Richard Bland: Five things to know
March 25, 2022
By Staff , PGATOUR.COM
- March 25, 2022
- Richard Bland tied Bryson DeChambeau in an opening-day match at the 2022 WGC-Dell Technologies Match Play. (Kevin C. Cox/Getty Images)
Bryson DeChambeau's return to competition after injury was one of Wednesday's dominant storylines on Day 1 at the World Golf Championships-Dell Match Play, but his opponent perhaps took an even more remarkable road to Austin Country Club.
Richard Bland, 49, who played DeChambeau to a tie in their Group 9 match on Day 1 of group play, went viral in May 2021 thanks to his emotional interview after winning his first DP World Tour title. He then played his way into early contention at last summer's U.S. Open at Torrey Pines, ultimately finishing T50, and continued to display strong form over the past year en route to qualifying for his first WGC-Dell Match Play via the Official World Golf Ranking.
Bland then proceeded to defeat Talor Gooch and Lee Westwood on Thursday and Friday respectively, earning a spot in Saturday's Round of 16.
Here are five things to know about one of the WGC-Dell Match Play's most unlikely competitors:
1. Bland’s first DP World Tour win was a long time coming. His win at the British Masters in May 2021 made him the oldest first-time winner in that circuit’s history. It came in his 478th start.

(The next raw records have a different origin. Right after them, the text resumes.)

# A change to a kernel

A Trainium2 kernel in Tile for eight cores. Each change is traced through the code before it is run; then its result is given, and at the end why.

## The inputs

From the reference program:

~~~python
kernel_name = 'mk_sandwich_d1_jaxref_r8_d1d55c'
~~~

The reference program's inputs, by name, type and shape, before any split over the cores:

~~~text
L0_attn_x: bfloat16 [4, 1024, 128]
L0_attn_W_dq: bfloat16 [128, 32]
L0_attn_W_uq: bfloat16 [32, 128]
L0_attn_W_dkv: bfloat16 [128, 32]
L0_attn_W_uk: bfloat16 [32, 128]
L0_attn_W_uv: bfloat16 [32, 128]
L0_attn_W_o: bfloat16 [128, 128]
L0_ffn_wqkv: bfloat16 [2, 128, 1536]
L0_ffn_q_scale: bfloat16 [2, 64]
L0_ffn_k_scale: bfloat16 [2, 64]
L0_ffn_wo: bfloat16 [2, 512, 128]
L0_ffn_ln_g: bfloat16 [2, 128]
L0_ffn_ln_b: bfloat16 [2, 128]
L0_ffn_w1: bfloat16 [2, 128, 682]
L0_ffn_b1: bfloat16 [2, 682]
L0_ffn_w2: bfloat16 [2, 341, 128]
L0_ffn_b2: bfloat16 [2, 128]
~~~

Only Malcolm Mackenzie (509) had made more starts before winning his maiden DP World Tour title.
Bland holed a 25-foot birdie putt on the 72nd hole, then beat Italy’s Guido Migliozzi in a playoff.

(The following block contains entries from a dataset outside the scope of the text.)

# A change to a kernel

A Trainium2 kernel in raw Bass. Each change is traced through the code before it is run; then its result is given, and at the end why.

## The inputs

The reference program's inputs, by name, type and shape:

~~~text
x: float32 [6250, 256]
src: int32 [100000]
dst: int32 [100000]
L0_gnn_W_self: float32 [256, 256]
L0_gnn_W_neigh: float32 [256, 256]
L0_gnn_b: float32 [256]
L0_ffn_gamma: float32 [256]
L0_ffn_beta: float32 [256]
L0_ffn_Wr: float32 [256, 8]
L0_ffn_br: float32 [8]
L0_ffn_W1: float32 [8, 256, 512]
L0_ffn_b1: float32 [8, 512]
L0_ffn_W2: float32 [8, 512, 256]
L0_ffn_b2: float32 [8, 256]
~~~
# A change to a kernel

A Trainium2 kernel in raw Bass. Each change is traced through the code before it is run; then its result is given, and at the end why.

In a video call with his parents, Bland asked his mother if she was OK. “No!” she said through tears of joy. “I’ve waited for this so long. We’re absolutely proud of you.”

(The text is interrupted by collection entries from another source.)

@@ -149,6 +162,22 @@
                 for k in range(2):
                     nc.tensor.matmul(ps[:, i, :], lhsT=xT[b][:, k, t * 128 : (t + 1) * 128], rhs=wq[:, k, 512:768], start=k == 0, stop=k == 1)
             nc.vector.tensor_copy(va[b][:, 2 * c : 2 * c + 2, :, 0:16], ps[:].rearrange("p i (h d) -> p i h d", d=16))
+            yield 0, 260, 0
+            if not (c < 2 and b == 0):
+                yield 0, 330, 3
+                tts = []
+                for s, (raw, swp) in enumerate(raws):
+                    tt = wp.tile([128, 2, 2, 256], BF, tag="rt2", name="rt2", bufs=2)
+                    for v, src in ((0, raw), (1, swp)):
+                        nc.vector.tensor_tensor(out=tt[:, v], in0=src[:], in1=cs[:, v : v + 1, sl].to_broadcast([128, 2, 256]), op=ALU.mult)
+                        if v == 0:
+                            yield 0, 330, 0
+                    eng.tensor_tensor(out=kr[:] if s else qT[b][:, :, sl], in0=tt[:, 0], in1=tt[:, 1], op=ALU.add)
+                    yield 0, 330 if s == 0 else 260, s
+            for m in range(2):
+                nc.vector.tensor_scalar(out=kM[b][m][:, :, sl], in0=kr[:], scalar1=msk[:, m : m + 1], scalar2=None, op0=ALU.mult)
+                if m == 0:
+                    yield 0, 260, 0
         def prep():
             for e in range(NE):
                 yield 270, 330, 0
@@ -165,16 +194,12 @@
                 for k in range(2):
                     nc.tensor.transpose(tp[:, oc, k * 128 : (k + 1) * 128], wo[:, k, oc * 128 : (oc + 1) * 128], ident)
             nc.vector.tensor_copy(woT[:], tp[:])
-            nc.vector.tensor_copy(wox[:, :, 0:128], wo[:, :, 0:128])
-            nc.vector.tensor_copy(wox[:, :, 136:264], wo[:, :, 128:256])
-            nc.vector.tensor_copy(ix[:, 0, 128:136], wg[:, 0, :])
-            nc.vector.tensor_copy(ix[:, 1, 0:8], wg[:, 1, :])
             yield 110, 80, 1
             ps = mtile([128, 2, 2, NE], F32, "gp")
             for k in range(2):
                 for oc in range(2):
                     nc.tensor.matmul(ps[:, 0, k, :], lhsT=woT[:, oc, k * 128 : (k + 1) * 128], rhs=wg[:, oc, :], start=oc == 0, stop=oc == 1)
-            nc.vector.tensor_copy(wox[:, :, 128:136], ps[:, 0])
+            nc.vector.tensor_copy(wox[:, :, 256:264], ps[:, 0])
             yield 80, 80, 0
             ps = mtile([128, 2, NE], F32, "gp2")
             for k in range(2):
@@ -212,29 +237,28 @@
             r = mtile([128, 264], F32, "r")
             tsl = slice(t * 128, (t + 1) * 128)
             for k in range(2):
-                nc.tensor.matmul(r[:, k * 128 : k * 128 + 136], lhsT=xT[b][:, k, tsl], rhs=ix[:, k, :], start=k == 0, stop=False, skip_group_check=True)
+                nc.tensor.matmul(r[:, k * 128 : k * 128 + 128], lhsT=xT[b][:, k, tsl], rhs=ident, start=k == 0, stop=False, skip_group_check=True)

Bland won the Challenge Tour Grand Final in 2001 to earn his DP World Tour card. He lost a playoff in the Irish Open in 2002, then had to wait 15 years for his next runner-up finish. He also finished second in the 2020 Alfred Dunhill Championship.
2. He arrived in Texas displaying some of the best form of his career, enjoying his highest career positioning on the Official World Golf Ranking as he approaches age 50 and the accompanying idea of PGA TOUR Champions. Prior to last year, his career-best position on the Official World Golf Ranking was No. 102 in 2016. He currently stands No. 60.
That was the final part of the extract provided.